Como seria possível para um corpo resistir ao fascismo que vai se disseminando pela paisagem de Medo do escuro? Antes de arriscar uma resposta, será preciso entender como o filme articula duas vontades singulares. O primeiro gesto é do levante, convocado pelas próprias palavras de Ivo Lopes Araújo sobre o filme. Um levante que se desdobra na própria feitura do filme. É toda uma cena artística de Fortaleza que é convocada como força coletiva dentro do filme: poetas, performers, músicos. O ator principal é Jonnata Doll, cantor e performer. A trilha musical do filme era executada ao vivo por um quarteto de músicos – Ivo Lopes Araújo, Vitor Colares, Uirá dos Reis e Thaís de Campos. Exibir o filme era uma aventura de viajar junto com um grupo. Cada exibição tinha o caráter de uma experiência única. Medo do escuro é um filme em processo, um work in progress. É até difícil exibir em uma sala de aula, porque sua experiência parece ser da ordem do provisório.

O provisório leva ao segundo gesto. Um filme rodado em 16mm, com película vencida, em que se tinha três horas de material bruto para resultar em um filme de 55 minutos. Cada take filmado era um take único. Seria preciso confiar na performance dos atores para que o filme acontecesse. Confiar na potencialidade do fragmento como estratégia para uma dramaturgia possível. Performance e fragmento compõem diferentes modos de articulação do que se encena, em uma vontade de instaurar um cenário pós-apocalíptico. Medo do escuro aposta no artifício como experimentação estética a partir da construção de imagens alegóricas, na tentativa de estremecer as relações contíguas com um real previamente conhecido.

Abrir caminhos para sentidos múltiplos e provisórios é fazer também uso da alegoria como contraponto ao simbólico. Enquanto as metáforas e os símbolos apontam para unívocas interpretações de mundo, a alegoria possibilita uma proliferação de sentidos, que sempre mudam a cada olhar e criam momentos de interrupção no solo petrificado da significação. Tomo aqui o conceito de alegoria em Walter Benjamin (1984) para quem a alegoria configura-se como resistência ao símbolo.

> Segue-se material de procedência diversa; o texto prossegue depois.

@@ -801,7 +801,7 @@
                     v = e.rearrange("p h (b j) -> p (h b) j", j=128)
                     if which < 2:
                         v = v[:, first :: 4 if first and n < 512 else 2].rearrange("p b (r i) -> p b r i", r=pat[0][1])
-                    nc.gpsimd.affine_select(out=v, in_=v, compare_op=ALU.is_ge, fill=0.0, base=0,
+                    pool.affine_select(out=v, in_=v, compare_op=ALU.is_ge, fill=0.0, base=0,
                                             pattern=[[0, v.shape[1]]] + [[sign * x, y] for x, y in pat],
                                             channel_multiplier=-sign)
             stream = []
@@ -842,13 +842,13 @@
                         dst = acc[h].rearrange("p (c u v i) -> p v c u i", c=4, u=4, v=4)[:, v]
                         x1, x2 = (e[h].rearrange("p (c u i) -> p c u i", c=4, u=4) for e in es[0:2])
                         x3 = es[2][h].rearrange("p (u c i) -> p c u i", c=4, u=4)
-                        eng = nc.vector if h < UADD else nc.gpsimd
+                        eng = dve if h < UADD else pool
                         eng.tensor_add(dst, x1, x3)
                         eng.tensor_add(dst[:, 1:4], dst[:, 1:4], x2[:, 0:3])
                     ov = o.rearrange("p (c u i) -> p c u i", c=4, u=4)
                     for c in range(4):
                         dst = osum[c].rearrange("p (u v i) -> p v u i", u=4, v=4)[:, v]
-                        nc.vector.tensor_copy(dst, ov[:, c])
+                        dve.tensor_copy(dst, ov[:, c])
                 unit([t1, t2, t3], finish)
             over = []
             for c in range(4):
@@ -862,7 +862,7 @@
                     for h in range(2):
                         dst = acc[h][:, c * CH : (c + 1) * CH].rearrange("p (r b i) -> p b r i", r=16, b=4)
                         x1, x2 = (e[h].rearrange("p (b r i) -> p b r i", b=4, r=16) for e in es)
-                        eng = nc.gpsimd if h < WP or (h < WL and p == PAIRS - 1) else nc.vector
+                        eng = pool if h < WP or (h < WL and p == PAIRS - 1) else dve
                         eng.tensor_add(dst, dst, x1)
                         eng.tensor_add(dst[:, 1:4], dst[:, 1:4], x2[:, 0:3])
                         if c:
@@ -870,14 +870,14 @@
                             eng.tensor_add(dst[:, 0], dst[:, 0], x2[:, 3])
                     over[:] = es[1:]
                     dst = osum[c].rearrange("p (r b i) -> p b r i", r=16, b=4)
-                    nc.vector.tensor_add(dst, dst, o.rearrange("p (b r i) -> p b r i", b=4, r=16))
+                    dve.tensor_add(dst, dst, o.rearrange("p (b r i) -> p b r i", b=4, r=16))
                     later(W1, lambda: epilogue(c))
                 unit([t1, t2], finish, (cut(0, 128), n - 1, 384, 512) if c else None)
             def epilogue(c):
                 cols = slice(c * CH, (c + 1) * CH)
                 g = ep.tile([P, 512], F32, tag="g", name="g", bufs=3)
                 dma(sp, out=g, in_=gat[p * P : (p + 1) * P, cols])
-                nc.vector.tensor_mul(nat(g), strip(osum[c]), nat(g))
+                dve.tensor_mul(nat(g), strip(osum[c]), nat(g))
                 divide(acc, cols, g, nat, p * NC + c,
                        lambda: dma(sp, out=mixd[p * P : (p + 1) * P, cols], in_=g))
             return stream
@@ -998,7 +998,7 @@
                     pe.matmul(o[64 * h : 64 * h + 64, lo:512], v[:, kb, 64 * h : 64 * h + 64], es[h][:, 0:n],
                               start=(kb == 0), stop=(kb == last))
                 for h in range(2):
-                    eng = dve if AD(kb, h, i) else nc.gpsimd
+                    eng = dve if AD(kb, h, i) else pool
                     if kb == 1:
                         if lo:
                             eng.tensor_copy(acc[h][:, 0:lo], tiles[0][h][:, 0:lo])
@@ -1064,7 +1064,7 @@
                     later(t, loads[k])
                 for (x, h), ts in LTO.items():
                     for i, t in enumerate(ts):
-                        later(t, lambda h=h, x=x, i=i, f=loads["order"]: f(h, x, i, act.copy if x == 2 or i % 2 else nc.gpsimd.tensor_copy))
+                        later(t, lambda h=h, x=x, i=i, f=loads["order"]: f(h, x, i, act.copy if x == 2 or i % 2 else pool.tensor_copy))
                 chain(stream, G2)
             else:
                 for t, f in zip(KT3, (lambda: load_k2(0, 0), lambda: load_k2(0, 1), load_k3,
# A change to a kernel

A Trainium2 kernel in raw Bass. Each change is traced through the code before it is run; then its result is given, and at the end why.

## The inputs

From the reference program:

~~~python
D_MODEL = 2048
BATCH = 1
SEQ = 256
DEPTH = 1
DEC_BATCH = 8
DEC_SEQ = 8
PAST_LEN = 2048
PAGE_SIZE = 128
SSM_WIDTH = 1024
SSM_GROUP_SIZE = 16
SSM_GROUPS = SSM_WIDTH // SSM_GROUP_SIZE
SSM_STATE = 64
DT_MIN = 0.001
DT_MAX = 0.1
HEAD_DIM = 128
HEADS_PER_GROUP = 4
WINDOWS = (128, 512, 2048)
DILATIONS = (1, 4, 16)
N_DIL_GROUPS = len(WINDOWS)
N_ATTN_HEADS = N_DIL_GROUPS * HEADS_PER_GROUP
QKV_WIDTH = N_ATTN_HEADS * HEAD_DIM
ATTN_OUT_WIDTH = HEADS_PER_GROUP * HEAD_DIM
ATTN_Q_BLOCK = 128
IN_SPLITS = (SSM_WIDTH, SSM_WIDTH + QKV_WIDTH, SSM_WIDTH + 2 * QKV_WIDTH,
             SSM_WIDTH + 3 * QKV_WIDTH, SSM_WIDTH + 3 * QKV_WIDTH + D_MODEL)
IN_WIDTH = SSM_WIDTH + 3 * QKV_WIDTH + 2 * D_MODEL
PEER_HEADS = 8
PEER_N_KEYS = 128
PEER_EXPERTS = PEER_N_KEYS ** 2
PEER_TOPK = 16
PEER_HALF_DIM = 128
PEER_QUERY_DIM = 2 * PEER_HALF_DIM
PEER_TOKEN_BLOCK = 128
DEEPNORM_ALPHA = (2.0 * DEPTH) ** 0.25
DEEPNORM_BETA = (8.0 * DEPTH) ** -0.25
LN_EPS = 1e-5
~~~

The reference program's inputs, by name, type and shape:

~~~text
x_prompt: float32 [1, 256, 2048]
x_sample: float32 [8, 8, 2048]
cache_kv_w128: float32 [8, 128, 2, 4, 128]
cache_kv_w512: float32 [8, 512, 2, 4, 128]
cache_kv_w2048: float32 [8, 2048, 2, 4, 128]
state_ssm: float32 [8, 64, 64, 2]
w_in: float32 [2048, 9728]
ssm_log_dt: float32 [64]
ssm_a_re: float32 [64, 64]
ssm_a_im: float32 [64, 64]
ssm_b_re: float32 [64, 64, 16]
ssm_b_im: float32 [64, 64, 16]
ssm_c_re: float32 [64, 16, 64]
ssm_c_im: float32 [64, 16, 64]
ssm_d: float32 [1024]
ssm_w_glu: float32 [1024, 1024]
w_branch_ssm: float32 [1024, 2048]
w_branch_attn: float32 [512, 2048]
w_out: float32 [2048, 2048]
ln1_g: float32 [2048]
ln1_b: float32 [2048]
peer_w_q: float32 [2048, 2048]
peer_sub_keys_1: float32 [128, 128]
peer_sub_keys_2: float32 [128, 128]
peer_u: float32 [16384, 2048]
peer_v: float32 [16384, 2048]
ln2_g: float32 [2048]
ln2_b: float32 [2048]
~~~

Diz Benjamin na Origem do Drama Barroco (1984): “alegoria não é frívola técnica de ilustração por imagens”. Nada na alegoria é definitivo.

O pesquisador Rainer Rochlitz dedica um trecho de seu livro O desencantamento da arte (2003) para compreender de que maneira a alegoria é elemento importante para construção de uma teoria da arte para Benjamin: “A alegoria não é aqui simplesmente um tropo, uma figura de estilo substituindo uma ideia por outra que lhe é análoga (…) a alegoria é não somente o princípio formal de um certo tipo de arte – desse ponto de vista, ela se opõe ao ‘símbolo’ ou a uma arte definida como ‘simbólica’ – mas ainda, mais que um conceito retórico ou mesmo poético, um conceito estético que remete à coerência de uma visão de mundo”.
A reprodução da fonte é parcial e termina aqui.